FROM LANCET ONCOLOGY

Genomic abnormalities can be identified in individual patients with metastatic breast cancer, which can then lead to targeted therapy, investigators reported in the March issue of Lancet Oncology.

In a prospective study of 423 patients who had breast cancer with a metastasis accessible for biopsy, comparative genomic hybridization array was feasible in 283 patients and Sanger sequencing was feasible in 297 patients. A targetable genomic alteration was found in 195 patients (46%), most often PIK3CA mutation (25%), CCND1 amplification (18%), and FGFR1 amplification (12%), reported Dr. Fabrice André of Institut Gustave Roussy, Villejuif, France, and his associates.

Dr. Fabrice André

The primary endpoint – the ability to offer targeted therapy based on genomic sequencing – was achieved for 55 patients (13%). Of the 43 patients who ultimately received targeted therapy as a result of the genomic analyses, four (9%) had an objective response, and nine others (21%) had stable disease for more than 16 weeks. Grade 3 or higher adverse events related to biopsy were reported in four patients (Lancet Oncol. 2014;15:267-74).
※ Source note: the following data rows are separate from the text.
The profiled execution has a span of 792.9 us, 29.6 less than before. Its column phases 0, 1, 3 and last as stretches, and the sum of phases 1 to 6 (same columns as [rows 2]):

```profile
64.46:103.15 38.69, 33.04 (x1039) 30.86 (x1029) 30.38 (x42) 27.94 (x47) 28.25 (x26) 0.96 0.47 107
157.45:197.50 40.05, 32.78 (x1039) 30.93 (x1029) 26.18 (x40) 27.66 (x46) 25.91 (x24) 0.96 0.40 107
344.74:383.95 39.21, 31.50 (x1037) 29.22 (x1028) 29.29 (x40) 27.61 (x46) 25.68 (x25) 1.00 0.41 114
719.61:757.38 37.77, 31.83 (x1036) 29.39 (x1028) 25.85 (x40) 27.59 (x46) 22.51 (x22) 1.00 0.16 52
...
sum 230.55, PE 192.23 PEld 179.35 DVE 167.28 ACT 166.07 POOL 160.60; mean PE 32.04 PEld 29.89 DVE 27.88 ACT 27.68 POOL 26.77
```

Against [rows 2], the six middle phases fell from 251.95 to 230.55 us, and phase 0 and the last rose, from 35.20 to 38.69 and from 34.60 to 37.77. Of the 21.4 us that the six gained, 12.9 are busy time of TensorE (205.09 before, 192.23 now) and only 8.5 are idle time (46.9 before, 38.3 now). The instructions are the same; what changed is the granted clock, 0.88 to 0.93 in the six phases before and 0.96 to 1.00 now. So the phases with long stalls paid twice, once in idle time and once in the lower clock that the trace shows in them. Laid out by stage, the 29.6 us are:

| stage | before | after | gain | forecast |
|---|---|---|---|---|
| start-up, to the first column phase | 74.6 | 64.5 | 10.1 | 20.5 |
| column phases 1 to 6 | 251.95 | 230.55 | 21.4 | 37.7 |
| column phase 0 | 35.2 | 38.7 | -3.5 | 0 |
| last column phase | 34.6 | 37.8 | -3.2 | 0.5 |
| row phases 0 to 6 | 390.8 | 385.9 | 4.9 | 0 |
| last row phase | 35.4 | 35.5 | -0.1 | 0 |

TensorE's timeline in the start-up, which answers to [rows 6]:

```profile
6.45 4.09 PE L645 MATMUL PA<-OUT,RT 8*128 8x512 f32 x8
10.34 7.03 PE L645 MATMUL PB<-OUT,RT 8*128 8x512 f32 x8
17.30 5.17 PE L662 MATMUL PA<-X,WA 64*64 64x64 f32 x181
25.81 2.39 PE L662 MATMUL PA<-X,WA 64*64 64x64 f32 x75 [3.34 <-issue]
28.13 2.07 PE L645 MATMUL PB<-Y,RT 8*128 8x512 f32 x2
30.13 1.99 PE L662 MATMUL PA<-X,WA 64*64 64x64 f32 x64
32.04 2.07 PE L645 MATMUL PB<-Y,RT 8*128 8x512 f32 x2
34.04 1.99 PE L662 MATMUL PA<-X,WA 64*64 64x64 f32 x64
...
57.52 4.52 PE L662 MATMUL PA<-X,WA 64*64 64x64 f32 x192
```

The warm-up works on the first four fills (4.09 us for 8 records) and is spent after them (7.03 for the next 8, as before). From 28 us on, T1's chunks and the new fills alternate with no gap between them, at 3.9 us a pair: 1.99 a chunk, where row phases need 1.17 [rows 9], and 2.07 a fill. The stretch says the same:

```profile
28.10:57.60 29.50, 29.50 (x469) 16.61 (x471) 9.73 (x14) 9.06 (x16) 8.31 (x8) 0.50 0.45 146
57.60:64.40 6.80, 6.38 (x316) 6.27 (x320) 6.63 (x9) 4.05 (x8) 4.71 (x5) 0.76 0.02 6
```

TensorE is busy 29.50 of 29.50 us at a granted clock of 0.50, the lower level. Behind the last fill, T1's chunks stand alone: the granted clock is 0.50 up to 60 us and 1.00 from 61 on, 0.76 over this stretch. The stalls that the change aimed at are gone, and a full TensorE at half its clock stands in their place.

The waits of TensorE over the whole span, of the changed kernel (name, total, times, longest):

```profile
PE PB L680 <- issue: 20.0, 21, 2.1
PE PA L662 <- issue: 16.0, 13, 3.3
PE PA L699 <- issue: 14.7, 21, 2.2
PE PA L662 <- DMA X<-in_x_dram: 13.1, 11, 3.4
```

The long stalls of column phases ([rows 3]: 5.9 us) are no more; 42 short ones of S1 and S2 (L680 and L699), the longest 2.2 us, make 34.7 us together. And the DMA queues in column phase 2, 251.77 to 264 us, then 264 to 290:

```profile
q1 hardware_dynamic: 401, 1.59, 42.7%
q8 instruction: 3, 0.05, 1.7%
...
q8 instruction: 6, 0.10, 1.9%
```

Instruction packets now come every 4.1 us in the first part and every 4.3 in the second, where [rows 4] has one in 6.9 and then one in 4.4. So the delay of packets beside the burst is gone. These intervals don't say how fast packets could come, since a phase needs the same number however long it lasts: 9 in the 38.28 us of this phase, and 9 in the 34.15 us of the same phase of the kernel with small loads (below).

The response rate was "disappointing," but the patient population had been heavily pretreated, the researchers noted.

The result "justifies the development of multiple strategies to improve efficacy of screening" for targeted therapy, the investigators said. They recommended improving algorithms for analyzing genomic data, using highly bioactive agents for targeted therapy, and combining therapies to delay drug resistance.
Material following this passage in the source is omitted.